O mar da Noruega é conhecido por ter muitas pedras, embarcações e regiões rasas com bancos de areia. "Foi a minha grande escola", diz Tamara. Mais experiente, ela conseguiu patrocínio com marcas como Localiza e Magazine Luiza para realizar seu maior desafio: cruzar o Atlântico.

A velejadora embarcou na França em agosto de 2021. Na água, ela se guiava por um GPS e também recebia previsões meteorológicas que eram enviadas via satélite. E que, às vezes, demoravam dias para chegar. Por isso, não era raro que as informações sobre o tempo muitas vezes estivessem defasadas. "Tinha que aprender a me frustrar muitas vezes por dia", diz.

Ela também enviava relatos de seus dias no barco a um coletivo de navegadoras. Os textos eram compartilhados em seu Instagram. Foi ganhando seguidores. E hoje tem mais de 122 mil deles na rede social. "Ainda é difícil para mim conseguir enxergar as vidas que existem por trás desses números [de seguidores]. Tento não me apegar e me concentrar nas pessoas com quem eu encontro [presencialmente]."

Já em terra firme em Recife, no Brasil, Tamara fez sua última jornada a bordo da Sardinha em janeiro deste ano. Ela desceu a costa brasileira, da capital pernambucana até Paraty, de onde falou com a coluna por videochamada. "Quando cheguei no Recife, o meu pai, numa espécie de provocação, disse: ‘Você sabe que só vai ter concluído essa viagem quando chegar no lugar de onde vem".

No trajeto, a navegadora parou em diversas cidades para promover o lançamento de seus dois livros, publicados pela editora Peirópolis. O primeiro volume, "Mil Milhas" é um diário da viagem entre a Noruega e a França. Já "Um Mundo em Poucas Linhas" é um livro de poemas, escritos "no contexto de uma de uma adolescente que estava procurando sua própria voz", diz. Um documentário de dois episódios sobre sua travessia também estreou no Globoplay.

A sensação é de encerramento de um ciclo com sua embarcação. "No começo, eram meus conhecimentos que limitavam o quanto eu podia usar o barco", afirma. Com o tempo, a situação se inverteu: Sardinha é que virou um espaço limitador de suas potencialidades.

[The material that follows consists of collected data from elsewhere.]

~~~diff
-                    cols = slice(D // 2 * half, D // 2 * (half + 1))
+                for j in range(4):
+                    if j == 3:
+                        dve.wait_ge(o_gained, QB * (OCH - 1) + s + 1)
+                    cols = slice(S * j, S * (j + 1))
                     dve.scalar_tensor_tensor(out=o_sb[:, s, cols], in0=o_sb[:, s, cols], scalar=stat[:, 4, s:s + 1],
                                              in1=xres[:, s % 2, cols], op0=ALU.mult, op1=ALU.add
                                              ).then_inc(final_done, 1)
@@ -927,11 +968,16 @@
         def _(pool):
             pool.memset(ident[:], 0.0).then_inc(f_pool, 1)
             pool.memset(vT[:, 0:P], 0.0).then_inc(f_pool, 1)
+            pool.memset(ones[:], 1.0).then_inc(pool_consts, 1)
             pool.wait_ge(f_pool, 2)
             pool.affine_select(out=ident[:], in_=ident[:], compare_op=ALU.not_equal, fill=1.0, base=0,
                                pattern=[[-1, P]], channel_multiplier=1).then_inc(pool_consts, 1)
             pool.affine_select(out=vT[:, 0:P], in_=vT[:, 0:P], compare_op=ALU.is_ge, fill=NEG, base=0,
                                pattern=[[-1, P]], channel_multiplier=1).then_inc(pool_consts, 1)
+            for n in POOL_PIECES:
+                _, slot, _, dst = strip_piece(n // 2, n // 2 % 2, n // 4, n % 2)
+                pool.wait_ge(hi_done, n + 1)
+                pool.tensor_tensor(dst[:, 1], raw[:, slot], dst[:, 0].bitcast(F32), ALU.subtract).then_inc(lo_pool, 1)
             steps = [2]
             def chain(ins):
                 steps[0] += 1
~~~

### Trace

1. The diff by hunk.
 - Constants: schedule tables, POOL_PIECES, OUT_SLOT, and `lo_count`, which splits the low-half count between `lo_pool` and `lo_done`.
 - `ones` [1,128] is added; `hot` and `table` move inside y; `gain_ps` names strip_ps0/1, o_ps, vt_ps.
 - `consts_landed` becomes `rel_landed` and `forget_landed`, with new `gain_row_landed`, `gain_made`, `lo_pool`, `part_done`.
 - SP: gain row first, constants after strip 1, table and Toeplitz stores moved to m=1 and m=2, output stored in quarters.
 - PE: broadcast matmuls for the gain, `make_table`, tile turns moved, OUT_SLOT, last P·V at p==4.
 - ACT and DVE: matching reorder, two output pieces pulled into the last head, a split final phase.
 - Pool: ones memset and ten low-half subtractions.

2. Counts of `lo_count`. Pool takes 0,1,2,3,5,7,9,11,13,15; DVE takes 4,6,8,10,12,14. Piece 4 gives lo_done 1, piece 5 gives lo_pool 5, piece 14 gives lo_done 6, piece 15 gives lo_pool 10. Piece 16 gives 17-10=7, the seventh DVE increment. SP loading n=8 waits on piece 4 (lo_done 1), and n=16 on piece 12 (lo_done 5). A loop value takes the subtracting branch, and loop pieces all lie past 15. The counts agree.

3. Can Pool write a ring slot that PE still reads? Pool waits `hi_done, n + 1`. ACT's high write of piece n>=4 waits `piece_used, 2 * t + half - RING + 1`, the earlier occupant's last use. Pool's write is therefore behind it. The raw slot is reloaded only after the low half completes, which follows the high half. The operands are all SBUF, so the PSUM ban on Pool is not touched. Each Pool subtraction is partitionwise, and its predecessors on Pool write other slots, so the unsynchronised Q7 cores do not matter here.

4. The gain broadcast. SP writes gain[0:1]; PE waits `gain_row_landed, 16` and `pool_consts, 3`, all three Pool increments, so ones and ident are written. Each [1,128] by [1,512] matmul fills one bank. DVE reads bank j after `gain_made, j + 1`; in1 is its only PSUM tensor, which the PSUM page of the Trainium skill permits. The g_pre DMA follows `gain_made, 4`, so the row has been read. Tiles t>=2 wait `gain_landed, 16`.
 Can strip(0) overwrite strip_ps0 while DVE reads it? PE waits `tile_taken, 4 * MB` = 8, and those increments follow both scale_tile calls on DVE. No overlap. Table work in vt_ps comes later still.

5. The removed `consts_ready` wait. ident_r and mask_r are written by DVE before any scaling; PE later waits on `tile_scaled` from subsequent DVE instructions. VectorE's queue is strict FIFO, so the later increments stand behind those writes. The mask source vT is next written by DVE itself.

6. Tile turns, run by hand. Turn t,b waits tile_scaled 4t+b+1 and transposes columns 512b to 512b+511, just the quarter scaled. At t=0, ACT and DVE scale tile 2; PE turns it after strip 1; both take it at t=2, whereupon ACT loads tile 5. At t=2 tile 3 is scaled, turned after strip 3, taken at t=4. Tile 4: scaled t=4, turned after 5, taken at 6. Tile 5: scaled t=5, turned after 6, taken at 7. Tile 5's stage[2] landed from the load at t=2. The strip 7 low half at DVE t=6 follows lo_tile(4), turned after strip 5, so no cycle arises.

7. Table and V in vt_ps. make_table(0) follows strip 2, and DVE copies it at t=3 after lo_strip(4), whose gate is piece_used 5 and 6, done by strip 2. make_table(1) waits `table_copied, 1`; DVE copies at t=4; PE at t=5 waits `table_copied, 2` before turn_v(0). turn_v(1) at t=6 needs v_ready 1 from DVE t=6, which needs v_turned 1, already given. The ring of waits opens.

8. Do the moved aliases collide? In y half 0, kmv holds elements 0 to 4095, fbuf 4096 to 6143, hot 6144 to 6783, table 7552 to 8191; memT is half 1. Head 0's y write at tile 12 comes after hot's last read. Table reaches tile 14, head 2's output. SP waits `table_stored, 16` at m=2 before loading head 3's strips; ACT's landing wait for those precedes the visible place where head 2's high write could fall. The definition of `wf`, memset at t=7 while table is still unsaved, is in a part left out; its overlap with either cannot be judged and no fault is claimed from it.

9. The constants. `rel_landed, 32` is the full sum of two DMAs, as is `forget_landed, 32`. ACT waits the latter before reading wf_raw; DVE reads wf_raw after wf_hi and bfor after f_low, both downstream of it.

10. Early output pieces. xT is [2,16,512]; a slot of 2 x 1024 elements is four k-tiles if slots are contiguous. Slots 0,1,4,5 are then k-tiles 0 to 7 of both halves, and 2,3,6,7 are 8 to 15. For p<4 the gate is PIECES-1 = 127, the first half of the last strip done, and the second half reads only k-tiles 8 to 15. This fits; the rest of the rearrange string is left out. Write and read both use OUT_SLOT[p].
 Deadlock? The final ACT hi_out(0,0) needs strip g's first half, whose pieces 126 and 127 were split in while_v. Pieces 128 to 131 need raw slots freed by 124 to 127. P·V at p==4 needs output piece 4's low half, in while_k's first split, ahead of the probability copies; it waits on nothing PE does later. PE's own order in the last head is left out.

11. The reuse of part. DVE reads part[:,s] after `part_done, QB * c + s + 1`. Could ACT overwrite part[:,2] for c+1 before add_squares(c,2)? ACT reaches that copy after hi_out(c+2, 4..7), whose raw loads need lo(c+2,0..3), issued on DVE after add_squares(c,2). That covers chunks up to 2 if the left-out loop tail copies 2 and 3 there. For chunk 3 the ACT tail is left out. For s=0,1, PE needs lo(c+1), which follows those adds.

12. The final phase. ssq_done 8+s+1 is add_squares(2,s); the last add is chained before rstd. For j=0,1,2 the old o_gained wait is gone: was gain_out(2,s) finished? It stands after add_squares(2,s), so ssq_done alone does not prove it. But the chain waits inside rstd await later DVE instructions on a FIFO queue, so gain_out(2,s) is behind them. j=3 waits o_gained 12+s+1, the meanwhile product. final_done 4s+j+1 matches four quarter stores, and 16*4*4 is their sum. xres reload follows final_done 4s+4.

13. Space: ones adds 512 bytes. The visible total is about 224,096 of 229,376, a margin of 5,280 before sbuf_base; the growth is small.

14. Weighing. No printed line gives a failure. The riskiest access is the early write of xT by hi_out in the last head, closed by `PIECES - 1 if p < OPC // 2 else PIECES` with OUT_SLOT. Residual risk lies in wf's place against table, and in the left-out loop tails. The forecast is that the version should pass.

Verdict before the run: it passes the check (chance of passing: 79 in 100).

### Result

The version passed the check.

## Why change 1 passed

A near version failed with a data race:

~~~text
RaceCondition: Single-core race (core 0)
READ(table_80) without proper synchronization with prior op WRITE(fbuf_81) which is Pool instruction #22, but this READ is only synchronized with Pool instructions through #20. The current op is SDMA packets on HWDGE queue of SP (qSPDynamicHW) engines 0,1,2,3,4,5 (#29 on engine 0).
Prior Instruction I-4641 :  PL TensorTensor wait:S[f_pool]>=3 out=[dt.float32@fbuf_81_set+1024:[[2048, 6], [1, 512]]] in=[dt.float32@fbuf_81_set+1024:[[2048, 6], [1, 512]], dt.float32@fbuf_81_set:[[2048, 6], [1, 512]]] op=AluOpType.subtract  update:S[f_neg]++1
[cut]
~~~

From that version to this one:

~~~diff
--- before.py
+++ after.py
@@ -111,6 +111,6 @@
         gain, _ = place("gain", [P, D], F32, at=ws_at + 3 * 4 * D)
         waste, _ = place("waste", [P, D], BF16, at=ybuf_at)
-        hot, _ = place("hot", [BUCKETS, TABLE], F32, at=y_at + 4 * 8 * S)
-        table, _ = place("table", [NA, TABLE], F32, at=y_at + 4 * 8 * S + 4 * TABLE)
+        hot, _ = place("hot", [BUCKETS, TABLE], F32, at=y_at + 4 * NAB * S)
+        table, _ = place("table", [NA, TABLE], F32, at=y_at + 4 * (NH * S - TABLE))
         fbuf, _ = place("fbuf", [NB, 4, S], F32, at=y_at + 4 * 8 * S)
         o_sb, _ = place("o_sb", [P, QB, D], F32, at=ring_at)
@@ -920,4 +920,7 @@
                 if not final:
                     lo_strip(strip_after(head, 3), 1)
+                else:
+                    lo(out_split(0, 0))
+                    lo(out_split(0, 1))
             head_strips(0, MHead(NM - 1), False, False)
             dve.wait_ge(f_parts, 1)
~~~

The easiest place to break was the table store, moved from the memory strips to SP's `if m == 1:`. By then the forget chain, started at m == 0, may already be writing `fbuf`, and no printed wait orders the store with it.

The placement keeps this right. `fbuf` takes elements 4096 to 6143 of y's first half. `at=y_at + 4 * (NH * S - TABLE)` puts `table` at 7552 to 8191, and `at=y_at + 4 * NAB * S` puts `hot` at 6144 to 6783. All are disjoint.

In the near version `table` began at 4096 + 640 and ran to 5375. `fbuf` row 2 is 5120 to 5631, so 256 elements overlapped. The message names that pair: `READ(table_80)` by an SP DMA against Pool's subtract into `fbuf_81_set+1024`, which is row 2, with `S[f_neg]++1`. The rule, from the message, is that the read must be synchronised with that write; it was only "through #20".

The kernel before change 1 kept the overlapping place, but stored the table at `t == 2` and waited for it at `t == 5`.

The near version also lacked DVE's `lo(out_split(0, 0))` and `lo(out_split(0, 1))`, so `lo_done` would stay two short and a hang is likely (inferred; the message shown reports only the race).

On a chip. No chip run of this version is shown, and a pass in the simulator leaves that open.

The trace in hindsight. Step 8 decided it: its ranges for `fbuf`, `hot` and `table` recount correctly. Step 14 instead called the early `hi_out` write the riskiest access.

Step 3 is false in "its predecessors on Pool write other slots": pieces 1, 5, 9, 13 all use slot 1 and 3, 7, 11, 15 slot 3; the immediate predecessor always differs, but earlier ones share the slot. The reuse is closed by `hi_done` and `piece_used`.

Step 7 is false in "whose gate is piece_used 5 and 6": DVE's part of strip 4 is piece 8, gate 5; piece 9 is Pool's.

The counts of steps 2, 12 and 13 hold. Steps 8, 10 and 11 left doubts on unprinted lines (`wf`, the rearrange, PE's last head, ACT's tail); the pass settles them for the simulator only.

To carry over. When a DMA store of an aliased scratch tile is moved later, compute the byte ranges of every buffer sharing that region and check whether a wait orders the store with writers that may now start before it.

Agora, começa a busca por uma nova embarcação. Tamara já tem um destino em mente, mas prefere manter os detalhes do projeto em segredo "porque as pessoas criam muita expectativa". Ela também vai começar a se dedicar à escrita de seu próximo livro, sobre a travessia do Atlântico.

Como qualquer jovem, Tamara tem apreensões e dúvidas sobre o futuro. Mas tenta sempre se lembrar de que "a nossa imaginação pode ser muito potente, tanto para nos levar longe quanto para nos manter presas em gavetas."